Visualize t-SNE by color

ggplot(tsneData, aes(x = TSNE_1, y = TSNE_2, color = color)) +
  geom_point() +
  labs(title = "t-SNE Visualization by Color", x = "t-SNE Dimension 1", y = "t-SNE Dimension 2") +
  scale_color_manual(values = c("white" = "skyblue", "red" = "red"))+
  theme_minimal()

Observation: t-SNE has a defined boundary compared with PCA

Performing K-Means on t-SNE reduced data frame

K = 2
kmeansTSNEResultColor = kmeans(tsneData[, 1:2], centers = K, nstart = 20)
tsneData$clusterColor = as.factor(kmeansTSNEResultColor$cluster)

Visualize t-SNE with clusters for color

ggplot(tsneData, aes(x = TSNE_1, y = TSNE_2, color = clusterColor)) +
  geom_point() +
  labs(title = "t-SNE Visualization with Clusters for Color", x = "t-SNE Dimension 1", y = "t-SNE Dimension 2") +
  scale_color_manual(values = c("2" = "skyblue", "1" = "red"))+
  theme_minimal()

tSNEColorConfusionMatrix = table(tsneData$color, tsneData$clusterColor)

Accuracy:

print(paste("t-SNE accuracy with Clusters:", 100 - sum(diag(prop.table(tSNEColorConfusionMatrix)))*100))
## [1] "t-SNE accuracy with Clusters: 86.1361926260346"

Question: Which dimensionality reduction technique makes the most sense to you for this data?

PCA does.

Going ahead with PCA because t-SNE has lesser accuracy relatively.

Visualize the principal components by quality

pcaDataQuality = data.frame(PC1 = pcaResult$x[, 1], PC2 = pcaResult$x[, 2], quality = wine$quality)
ggplot(pcaDataQuality, aes(x = PC1, y = PC2, color = quality)) +
  geom_point() +
  labs(title = "PCA Visualization by quality", x = "Principal Component 1", y = "Principal Component 2") +
  theme_minimal()

Perform clustering on PCA to cluster quality

K = 7
kmeansPCAResultQuality = kmeans(pcaDataQuality[, 1:2], centers = K, nstart = 20)
pcaDataQuality$clusterQuality = as.factor(kmeansPCAResultQuality$cluster)

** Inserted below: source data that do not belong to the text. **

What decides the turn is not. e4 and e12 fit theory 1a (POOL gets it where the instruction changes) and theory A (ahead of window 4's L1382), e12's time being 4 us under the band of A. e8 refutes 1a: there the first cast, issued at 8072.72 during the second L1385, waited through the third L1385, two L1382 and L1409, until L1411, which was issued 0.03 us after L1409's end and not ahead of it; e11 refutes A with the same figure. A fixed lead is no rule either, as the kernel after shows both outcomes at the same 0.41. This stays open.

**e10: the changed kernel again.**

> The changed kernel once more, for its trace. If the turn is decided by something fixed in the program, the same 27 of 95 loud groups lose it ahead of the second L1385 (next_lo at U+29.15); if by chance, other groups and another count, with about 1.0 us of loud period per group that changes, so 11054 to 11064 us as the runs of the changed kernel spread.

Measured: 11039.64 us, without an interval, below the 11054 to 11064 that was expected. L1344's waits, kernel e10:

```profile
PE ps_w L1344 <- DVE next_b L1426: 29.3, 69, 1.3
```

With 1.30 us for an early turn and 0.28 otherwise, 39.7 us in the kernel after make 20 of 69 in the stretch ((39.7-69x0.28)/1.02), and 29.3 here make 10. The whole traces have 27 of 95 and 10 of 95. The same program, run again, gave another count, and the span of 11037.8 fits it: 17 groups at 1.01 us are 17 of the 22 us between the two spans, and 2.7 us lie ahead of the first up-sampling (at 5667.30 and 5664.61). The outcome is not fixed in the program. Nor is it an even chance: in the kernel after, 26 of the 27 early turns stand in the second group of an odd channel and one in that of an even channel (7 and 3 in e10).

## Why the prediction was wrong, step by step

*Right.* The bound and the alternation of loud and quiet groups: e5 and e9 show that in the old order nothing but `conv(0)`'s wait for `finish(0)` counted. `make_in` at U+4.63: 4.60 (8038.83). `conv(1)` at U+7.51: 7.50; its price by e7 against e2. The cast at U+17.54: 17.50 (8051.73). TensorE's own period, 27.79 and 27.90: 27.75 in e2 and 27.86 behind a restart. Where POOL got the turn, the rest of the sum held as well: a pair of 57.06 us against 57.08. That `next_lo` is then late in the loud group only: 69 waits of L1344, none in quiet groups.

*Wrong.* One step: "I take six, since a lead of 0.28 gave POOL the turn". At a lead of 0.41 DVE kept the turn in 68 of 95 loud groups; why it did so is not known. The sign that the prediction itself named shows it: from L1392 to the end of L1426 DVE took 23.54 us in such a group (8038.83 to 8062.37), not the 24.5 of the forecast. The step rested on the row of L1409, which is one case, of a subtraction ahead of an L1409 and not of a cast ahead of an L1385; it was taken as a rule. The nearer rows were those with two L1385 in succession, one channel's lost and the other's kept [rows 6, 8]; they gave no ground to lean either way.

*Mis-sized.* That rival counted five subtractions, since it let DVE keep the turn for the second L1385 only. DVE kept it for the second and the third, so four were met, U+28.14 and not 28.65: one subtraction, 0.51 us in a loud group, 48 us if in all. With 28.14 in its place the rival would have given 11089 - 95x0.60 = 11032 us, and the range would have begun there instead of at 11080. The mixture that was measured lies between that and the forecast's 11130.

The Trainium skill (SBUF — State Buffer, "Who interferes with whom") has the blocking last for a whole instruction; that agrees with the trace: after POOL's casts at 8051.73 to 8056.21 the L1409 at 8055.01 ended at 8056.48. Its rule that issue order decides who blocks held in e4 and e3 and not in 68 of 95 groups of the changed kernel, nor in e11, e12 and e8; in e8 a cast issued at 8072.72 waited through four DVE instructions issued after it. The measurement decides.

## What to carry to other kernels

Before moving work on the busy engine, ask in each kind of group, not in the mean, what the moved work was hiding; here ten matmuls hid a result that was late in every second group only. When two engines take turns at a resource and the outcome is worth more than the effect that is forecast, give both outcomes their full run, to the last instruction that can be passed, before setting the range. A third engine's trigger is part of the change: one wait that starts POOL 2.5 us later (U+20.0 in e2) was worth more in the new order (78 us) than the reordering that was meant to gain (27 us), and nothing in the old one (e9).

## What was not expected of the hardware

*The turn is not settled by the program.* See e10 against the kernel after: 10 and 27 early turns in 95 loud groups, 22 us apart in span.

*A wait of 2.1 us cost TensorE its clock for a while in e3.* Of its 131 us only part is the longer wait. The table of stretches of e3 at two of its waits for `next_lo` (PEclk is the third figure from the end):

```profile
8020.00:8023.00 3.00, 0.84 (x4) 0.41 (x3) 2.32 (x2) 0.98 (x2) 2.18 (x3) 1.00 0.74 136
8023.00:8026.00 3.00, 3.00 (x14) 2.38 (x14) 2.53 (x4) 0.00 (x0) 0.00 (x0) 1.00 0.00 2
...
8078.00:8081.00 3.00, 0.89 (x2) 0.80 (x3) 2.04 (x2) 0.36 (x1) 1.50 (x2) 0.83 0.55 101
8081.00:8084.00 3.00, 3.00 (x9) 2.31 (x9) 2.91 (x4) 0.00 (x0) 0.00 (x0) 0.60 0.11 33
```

Visualize PCA with clusters for quality

ggplot(pcaDataQuality, aes(x = PC1, y = PC2, color = clusterQuality)) +
  geom_point() +
  labs(title = "PCA Visualization with K Means Clusters for quality", x = "Principal Component 1", y = "Principal Component 2") +
  theme_minimal()

As we can see, the graph plotted before the above shows a dispersed plot, and the above clustered chart doesn’t show the same.

Grouping by cluster to see if the mean values are separated:

pcaDataQuality %>% group_by(clusterQuality) %>% summarise(mean(quality))
## # A tibble: 7 x 2
##   clusterQuality `mean(quality)`
##   <fct>                    <dbl>
## 1 1                         5.57
## 2 2                         6.34
## 3 3                         5.51
## 4 4                         5.65
## 5 5                         5.64
## 6 6                         5.82
## 7 7                         5.51

To confirm, these clusters are not capable of clustering these wines based on its characteristics to predict wine quality.

Thus the evidence for inefficiency of clustering on this dataset to distinguish low and high quality has been supported by the table above.